**YOUR INSTRUCTIONS:** Among the entries below, one line contains "## The computation" and another contains "### Its profile". Transcribe those two lines and every line between them, exactly.

[Collected data entries]
════

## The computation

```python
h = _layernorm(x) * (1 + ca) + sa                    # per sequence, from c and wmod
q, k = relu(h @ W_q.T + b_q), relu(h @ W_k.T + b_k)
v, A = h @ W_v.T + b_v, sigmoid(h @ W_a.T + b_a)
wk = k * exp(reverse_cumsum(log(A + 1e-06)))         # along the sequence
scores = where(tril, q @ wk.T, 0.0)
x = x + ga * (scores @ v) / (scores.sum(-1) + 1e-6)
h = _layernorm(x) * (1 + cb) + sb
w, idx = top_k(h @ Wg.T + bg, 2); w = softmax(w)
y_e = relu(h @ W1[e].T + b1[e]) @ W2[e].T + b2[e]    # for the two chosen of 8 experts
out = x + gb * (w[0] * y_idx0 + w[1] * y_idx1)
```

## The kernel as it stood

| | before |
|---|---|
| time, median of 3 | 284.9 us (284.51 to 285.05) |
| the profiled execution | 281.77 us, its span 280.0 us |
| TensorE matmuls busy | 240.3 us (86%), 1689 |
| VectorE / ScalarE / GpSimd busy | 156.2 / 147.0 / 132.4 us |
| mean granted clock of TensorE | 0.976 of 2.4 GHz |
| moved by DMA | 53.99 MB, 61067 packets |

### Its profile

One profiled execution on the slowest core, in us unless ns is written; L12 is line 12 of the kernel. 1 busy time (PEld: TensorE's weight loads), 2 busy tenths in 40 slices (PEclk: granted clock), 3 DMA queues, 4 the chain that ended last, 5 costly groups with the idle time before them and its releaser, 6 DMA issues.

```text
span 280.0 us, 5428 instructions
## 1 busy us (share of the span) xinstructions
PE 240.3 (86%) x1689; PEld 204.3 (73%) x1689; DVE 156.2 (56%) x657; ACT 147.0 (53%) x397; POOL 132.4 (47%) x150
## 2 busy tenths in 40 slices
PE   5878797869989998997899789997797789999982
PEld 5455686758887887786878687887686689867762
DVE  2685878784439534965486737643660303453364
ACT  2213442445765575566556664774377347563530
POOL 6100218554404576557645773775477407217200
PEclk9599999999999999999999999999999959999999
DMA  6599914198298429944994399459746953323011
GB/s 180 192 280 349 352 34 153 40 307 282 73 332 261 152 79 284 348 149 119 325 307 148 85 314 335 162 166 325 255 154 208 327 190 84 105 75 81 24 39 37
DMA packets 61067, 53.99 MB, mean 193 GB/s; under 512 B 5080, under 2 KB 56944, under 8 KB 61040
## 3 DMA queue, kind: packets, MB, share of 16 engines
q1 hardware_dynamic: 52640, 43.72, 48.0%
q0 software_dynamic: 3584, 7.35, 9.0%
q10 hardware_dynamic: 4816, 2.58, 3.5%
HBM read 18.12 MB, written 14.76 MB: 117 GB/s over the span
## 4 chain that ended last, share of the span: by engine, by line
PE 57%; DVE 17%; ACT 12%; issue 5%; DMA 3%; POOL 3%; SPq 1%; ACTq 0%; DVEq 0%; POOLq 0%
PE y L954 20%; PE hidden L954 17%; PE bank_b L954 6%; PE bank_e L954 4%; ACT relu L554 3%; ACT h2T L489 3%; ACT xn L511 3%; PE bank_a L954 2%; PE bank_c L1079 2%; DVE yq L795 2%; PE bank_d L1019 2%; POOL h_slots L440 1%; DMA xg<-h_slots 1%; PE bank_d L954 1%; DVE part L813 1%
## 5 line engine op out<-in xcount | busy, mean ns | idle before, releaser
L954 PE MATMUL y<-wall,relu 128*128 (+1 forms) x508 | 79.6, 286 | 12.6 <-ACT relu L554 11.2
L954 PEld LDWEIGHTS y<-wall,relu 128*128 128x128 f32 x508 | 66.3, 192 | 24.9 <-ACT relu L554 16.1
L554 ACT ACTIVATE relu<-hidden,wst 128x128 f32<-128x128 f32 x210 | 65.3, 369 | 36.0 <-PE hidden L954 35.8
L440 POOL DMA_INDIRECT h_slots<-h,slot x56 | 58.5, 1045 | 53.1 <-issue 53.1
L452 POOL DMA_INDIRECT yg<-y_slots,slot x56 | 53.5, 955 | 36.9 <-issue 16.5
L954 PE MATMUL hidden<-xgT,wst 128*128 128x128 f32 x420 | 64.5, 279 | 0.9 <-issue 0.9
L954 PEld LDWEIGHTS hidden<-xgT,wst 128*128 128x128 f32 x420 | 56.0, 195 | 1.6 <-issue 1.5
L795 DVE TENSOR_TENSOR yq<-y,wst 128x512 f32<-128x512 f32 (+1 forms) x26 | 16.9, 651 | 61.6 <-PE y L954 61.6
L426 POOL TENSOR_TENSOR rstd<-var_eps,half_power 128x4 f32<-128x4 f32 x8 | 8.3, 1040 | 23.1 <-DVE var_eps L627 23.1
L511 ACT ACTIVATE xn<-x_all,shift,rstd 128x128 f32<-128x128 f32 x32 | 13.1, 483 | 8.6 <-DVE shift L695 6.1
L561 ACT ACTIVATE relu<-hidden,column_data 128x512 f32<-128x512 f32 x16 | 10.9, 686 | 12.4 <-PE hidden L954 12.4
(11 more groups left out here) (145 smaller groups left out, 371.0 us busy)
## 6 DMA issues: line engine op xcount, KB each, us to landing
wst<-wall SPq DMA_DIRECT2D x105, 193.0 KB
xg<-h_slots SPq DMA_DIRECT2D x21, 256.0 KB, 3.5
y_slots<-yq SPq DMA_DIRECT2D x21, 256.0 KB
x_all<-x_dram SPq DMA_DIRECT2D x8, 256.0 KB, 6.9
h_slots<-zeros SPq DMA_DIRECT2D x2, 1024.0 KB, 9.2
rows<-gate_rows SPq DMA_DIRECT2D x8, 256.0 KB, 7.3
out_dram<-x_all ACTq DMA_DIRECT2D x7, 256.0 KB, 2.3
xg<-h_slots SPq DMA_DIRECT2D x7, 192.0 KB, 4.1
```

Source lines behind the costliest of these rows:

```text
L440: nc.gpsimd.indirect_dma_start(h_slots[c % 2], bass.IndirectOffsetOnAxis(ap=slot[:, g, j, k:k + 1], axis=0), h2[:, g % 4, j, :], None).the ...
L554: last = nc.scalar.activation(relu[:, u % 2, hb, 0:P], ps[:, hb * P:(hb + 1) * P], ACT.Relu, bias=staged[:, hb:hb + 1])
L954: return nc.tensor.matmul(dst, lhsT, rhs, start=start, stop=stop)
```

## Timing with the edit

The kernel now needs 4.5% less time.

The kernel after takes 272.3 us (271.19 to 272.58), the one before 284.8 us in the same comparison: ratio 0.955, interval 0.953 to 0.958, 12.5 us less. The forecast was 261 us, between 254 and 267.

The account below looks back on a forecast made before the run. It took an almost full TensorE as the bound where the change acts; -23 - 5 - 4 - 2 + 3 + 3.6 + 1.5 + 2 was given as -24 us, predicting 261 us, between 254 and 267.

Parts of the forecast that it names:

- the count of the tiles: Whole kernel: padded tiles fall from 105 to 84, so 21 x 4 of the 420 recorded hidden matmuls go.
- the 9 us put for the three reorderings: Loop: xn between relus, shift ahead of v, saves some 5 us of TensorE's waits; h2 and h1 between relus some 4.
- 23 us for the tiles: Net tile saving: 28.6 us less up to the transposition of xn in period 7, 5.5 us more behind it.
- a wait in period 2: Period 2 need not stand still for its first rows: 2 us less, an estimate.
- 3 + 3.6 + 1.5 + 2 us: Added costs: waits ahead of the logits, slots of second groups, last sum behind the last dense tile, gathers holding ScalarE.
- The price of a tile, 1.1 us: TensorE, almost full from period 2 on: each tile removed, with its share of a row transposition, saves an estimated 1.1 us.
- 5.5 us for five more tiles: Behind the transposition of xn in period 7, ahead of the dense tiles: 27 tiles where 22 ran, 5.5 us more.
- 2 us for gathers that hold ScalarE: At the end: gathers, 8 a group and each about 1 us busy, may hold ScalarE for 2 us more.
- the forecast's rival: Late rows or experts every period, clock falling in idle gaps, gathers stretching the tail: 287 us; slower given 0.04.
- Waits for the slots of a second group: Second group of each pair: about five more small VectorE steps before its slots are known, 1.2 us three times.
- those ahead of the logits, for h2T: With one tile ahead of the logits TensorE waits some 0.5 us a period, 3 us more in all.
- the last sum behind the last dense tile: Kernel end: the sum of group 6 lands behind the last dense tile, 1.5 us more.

════

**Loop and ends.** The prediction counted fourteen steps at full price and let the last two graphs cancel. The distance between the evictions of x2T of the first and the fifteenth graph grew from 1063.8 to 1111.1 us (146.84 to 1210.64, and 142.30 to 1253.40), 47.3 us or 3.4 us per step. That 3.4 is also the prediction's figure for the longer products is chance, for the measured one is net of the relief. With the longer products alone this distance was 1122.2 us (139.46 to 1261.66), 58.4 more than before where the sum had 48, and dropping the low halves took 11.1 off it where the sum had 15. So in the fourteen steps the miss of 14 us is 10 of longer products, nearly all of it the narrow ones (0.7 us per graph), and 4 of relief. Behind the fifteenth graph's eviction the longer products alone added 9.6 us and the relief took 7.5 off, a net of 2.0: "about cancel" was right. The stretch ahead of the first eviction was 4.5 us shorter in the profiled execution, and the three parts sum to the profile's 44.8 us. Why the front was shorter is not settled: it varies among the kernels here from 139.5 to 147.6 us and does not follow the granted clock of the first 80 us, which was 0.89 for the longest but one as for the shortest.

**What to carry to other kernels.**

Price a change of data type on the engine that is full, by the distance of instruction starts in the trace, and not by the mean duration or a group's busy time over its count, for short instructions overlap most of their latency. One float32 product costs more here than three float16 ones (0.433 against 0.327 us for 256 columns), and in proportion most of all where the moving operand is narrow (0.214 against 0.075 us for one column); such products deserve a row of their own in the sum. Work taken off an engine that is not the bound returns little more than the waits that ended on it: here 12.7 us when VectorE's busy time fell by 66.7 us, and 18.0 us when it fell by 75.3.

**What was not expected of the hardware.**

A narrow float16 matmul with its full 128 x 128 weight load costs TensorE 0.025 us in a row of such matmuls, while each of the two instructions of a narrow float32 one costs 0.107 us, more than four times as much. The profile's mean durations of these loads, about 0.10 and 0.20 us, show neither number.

════

**EXPECTED ANSWER:**
## The computation

```python
h = _layernorm(x) * (1 + ca) + sa                    # per sequence, from c and wmod
q, k = relu(h @ W_q.T + b_q), relu(h @ W_k.T + b_k)
v, A = h @ W_v.T + b_v, sigmoid(h @ W_a.T + b_a)
wk = k * exp(reverse_cumsum(log(A + 1e-06)))         # along the sequence
scores = where(tril, q @ wk.T, 0.0)
x = x + ga * (scores @ v) / (scores.sum(-1) + 1e-6)
h = _layernorm(x) * (1 + cb) + sb
w, idx = top_k(h @ Wg.T + bg, 2); w = softmax(w)
y_e = relu(h @ W1[e].T + b1[e]) @ W2[e].T + b2[e]    # for the two chosen of 8 experts
out = x + gb * (w[0] * y_idx0 + w[1] * y_idx1)
```

## The kernel as it stood

| | before |
|---|---|
| time, median of 3 | 284.9 us (284.51 to 285.05) |
| the profiled execution | 281.77 us, its span 280.0 us |
| TensorE matmuls busy | 240.3 us (86%), 1689 |
| VectorE / ScalarE / GpSimd busy | 156.2 / 147.0 / 132.4 us |
| mean granted clock of TensorE | 0.976 of 2.4 GHz |
| moved by DMA | 53.99 MB, 61067 packets |

### Its profile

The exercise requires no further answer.